Thursday 13 November 2014, 8pm

Peter Walker + Matt Elliott

No Longer Available


Having played one of the first ever public shows at Cafe OTO, it's a long overdue return for cult American folk guitarist Peter Walker. Support comes from English folk guitarist and singer Matt Elliott, well known for his work with The Third Eye Foundation, as well as contributions to classic records by Flying Saucer Attack and Movietone.


PETER WALKER

Noted for dynamic instrumental pieces inspired by the Indian Raga and Spanish flamenco traditions blended with traditional American folk and occasional rock influences, Walker’s debut LP Rainy Day Raga was released by Vanguard Records in 1966, followed by the release of Second Poem in 1968. Along with Sandy Bull, John Fahey, and Robbie Basho, Walker is considered one of the premier guitarists of his generation. On Second Poem, Walker plays guitar and sitar and is accompanied by flutist Jim Pepper (of The Free Spirits) along with violin, tabla, & tamboura. Walker is the missing link between Ravi Shankar and Timothy Leary in more ways than one.

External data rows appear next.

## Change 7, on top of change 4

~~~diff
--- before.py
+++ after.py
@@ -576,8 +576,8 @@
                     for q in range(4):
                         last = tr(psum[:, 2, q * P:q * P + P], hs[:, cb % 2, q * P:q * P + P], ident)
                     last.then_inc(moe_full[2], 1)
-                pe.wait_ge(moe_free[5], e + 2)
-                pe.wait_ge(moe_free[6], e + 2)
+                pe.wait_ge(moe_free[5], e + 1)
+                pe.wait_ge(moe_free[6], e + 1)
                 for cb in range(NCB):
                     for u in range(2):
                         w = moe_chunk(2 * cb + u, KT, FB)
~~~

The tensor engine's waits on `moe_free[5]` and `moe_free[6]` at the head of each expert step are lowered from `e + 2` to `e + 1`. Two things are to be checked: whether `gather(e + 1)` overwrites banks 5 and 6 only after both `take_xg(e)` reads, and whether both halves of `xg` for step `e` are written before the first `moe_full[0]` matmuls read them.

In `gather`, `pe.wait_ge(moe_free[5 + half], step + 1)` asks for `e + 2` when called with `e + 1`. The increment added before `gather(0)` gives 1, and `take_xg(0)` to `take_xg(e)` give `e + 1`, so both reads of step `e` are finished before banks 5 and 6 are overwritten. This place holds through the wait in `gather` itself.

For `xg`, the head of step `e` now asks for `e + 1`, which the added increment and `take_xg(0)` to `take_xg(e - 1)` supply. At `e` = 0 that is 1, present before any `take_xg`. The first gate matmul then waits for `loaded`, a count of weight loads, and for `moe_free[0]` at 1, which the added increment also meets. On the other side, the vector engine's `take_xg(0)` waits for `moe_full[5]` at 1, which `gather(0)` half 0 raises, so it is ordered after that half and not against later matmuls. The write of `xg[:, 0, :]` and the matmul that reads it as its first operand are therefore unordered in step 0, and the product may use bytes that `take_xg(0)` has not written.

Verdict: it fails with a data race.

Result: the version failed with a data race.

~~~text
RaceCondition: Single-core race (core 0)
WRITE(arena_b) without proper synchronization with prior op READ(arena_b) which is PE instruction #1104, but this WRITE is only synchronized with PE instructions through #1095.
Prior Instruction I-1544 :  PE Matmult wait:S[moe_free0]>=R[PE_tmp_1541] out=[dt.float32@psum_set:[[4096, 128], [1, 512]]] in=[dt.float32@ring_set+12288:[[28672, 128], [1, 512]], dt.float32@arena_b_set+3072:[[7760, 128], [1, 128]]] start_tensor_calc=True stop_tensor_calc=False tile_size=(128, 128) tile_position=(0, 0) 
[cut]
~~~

"Walker sits behind a plate of candles, tells stories about the historical congruencies between flamenco and raga, and switches between a nylon string guitar for the Spanish stuff, and a steel-stringed one for the Indian-derived music.

Walker’s virtuosity, in both disciplines, is pretty astonishing, but what’s also striking is how those long years of study and practise seem to have resulted in an intuitive understanding of the guitar and its possibilities; that an obsession with technique has created, unusually, a devotional take on traditional forms that is transcendent rather than hamstrung by muso perfectionism."
- John Mulvey, Uncut - review of Peter Walker live at Cafe OTO in 2008




MATT ELLIOTT

Matt Elliott is an English folk guitarist and singer from Bristol, who has also previously produced and recorded electronic music under the name The Third Eye Foundation. New album, Only Myocardial Infarction Can Break Your Heart, announces an optimism previously unsuspected in the musician. A new start, perhaps a form of renewed hope. Whatever it may be, this new album introduces a new dimension in the music of Matt Elliott, without ever questioning the foundations.

From the first notes, the climate (relatively) less dark than usual, and the listener is taken away naturally.The first piece, over 17 minutes, a manifest of a new dynamic and unassailable, a desire to move forward regardless of the obstacles. The melancholy that has always emerged from Matt’s music is transformed here into bustling energy and yet extremely warm. More than ever, he managed to merge shadow and light within the same song. Emotions are no longer opposed, they complement in the most beautiful way. Clearly, the fog has dissipated somewhat and shows the way as it really is, winding and rocky but whose purpose is simply a gateway to the territories of serenity.

So much so that we will never have felt so close to the musician listening to one of his records, sometimes to the point of having the feeling of being in the same room with him to share one of unexpected moments of intoxication as they are rare … and therefore priceless. Only Myocardial Infartion Can Break Your Heart seems to be the work of reconstruction after a Broken Man impregnated with despair. And if the load is less emotional funereal, intense, it remains intact.